I am sure some people will chafe at that, as we have heard ad infinitum from people who get offended if they feel like they weren't someone's tip-top first choice, but ideally if you are dating more than one person at once, it is because you actually LIKE them in some way, anyway, and not just passing time or doing it for ego purposes. When I dated, I dated because I wanted to spend time and enjoy companionship with men I liked and genuinely enjoyed being around, each on his own merits or I wouldn't have bothered with them at all.
Regarding dating more than one person at a time, I think it is rare that "multidating" goes on for very long if someone is hoping to eventually have a serious relationship. Maybe a handful of dates and then either someone stands out, very clearly, from all the rest because you like them just that much or you are having that much "click" with them, or you realize there isn't much there for the deeper connection you are hoping for and things fizzle out.
The danger in dating one person at a time is that after a certain amount of time, you may feel like, "Well, I've already put time and effort into this person, so might as well try to make it work" when there are a few signs that the person is not right for you. That is a common theme on this forum from what I see.
Were I to date now, I still would not want to put all of my eggs in one basket and then have to start from scratch over and over in a linear fashion so that it takes a year to figure out four men I could have figured out in three months if I dated them all at the same time.

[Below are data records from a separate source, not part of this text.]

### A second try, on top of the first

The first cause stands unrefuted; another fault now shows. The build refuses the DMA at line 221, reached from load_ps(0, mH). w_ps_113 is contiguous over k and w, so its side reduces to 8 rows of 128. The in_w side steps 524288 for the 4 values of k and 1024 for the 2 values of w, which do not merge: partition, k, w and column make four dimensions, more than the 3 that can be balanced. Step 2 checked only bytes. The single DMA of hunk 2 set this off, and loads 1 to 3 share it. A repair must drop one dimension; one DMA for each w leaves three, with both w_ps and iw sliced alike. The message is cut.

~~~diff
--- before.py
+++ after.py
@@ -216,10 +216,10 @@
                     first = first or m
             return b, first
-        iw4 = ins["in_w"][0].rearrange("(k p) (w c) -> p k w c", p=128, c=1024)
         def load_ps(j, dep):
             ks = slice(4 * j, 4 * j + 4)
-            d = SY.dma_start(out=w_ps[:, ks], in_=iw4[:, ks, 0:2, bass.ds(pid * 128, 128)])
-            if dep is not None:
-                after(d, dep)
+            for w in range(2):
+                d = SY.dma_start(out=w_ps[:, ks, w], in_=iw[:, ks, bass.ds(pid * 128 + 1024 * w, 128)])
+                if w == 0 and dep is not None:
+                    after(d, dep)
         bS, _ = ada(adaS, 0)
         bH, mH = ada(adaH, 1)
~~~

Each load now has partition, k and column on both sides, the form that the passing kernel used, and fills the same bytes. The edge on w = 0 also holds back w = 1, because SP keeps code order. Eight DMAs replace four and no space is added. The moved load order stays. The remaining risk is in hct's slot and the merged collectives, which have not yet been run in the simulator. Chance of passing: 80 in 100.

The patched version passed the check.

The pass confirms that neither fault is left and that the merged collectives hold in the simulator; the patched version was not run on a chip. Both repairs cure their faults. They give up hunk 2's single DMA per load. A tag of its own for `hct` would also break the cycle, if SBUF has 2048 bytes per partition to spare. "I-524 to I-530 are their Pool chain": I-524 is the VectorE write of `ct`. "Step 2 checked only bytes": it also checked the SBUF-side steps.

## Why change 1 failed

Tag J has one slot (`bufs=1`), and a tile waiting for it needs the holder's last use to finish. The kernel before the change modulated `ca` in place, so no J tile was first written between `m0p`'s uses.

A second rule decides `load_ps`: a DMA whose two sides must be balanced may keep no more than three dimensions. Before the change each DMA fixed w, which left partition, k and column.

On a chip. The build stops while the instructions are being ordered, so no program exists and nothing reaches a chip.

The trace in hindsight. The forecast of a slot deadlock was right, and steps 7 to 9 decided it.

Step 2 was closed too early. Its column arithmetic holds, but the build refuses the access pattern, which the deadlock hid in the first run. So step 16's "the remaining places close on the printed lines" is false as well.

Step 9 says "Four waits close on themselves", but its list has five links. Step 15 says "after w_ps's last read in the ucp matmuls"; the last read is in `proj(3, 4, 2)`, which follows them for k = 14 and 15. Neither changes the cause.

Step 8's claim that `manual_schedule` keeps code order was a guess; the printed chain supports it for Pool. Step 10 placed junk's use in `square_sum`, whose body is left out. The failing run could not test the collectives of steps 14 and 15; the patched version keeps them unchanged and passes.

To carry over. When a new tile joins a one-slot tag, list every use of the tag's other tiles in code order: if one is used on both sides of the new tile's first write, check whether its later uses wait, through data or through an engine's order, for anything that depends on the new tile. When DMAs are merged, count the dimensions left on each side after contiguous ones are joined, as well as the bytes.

Also, I will say the things that should not be said. One more advantage to multidating is that it is not nearly as disappointing if someone turns out not to be "all that," nor is it nearly as discouraging if someone breaks it off with you. It is much easier to let go of someone if you are not sitting home getting into your own head and convincing yourself that nobody wants you or you'll never find someone just because it didn't work out with this one person you put all of your time and energy into right from the start. It's hard to feel sorry for yourself like you will be "forever alone" when you have evidence to the contrary from others.
I am sure some people will chafe at that, as we have heard ad infinitum from people who get offended if they feel like they weren't someone's tip-top first choice, but ideally if you are dating more than one person at once, it is because you actually LIKE them in some way, anyway, and not just passing time or doing it for ego purposes. When I dated, I dated because I wanted to spend time and enjoy companionship with men I liked and genuinely enjoyed being around, each on his own merits or I wouldn't have bothered with them at all.
I agree with all of this 100%. When I jumped back into the dating pool this spring, this was my goal/intention; to “roster date”. My friends and family are able to build a roster of 3-5 (or more) with ease. Now I’ve been clear on this forum about my struggles, and that I can’t attract and keep *one* man, much less a roster. But that was my goal for the reasons you delineated. I have a history of latching onto one man and absolutely imploding when it didn’t work out; I figured having options would eliminate this devastation (it does for my friends, they say they take one off the back burner and put him on the front burner). I figured it would give me a chance to see what’s out there, have fun and enjoy myself. And I wouldn’t be acting out of a place of scarcity or lack, but abundance.